In the listing below, write out exactly each line from the first through the one containing "A1 M0 M1 C0".

########################################

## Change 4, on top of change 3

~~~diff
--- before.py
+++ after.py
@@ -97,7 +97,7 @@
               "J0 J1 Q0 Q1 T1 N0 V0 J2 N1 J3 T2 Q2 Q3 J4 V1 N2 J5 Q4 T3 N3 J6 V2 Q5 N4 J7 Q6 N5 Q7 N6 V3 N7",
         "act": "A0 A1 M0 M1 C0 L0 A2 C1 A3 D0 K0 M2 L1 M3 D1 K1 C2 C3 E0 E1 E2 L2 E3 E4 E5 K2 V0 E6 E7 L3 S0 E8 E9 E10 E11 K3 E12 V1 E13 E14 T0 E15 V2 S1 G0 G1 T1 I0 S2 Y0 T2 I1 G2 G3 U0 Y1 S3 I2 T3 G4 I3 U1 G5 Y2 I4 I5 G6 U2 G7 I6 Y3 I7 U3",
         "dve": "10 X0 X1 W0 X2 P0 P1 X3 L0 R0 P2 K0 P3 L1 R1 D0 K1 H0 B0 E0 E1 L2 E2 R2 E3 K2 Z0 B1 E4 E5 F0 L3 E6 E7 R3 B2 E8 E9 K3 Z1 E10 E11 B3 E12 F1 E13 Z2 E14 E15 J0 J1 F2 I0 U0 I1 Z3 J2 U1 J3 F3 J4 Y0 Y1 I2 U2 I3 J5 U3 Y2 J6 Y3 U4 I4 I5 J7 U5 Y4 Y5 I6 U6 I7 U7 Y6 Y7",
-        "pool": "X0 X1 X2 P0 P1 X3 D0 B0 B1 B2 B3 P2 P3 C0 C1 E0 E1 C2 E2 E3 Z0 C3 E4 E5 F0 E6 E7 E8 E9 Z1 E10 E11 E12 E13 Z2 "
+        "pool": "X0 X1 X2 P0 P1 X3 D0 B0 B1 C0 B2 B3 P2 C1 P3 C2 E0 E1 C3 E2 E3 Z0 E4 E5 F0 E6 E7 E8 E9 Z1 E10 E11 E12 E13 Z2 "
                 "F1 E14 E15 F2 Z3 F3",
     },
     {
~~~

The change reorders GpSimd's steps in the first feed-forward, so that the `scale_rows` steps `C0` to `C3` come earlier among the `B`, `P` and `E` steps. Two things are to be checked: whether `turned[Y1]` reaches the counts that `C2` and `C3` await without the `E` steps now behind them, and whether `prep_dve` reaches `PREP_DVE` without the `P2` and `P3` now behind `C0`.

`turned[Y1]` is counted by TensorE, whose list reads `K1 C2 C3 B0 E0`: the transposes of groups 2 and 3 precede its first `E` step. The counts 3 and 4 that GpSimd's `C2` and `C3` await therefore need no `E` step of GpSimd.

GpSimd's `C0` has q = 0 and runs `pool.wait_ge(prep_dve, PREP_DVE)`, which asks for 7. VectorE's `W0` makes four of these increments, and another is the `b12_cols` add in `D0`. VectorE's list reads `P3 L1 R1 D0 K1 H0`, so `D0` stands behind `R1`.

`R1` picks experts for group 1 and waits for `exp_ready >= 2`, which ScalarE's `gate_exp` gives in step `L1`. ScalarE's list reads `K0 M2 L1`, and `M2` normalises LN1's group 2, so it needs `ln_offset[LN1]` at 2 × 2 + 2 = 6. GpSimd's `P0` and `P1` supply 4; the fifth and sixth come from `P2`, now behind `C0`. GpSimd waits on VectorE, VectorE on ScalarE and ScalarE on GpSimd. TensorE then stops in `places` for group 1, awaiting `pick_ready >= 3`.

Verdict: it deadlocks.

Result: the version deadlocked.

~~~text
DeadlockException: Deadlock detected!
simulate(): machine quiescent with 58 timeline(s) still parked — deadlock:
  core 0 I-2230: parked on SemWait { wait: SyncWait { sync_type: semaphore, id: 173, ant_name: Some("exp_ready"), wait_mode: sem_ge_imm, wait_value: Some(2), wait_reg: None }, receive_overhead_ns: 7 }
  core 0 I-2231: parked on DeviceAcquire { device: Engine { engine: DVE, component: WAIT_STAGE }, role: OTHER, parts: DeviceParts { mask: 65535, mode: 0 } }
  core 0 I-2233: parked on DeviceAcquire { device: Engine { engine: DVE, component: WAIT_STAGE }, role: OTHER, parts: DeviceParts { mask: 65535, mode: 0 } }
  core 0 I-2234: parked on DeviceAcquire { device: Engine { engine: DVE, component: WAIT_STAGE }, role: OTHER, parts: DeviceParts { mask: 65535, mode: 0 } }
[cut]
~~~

########################################

> [Task result]:
## Change 4, on top of change 3

~~~diff
--- before.py
+++ after.py
@@ -97,7 +97,7 @@
               "J0 J1 Q0 Q1 T1 N0 V0 J2 N1 J3 T2 Q2 Q3 J4 V1 N2 J5 Q4 T3 N3 J6 V2 Q5 N4 J7 Q6 N5 Q7 N6 V3 N7",
         "act": "A0 A1 M0 M1 C0 L0 A2 C1 A3 D0 K0 M2 L1 M3 D1 K1 C2 C3 E0 E1 E2 L2 E3 E4 E5 K2 V0 E6 E7 L3 S0 E8 E9 E10 E11 K3 E12 V1 E13 E14 T0 E15 V2 S1 G0 G1 T1 I0 S2 Y0 T2 I1 G2 G3 U0 Y1 S3 I2 T3 G4 I3 U1 G5 Y2 I4 I5 G6 U2 G7 I6 Y3 I7 U3",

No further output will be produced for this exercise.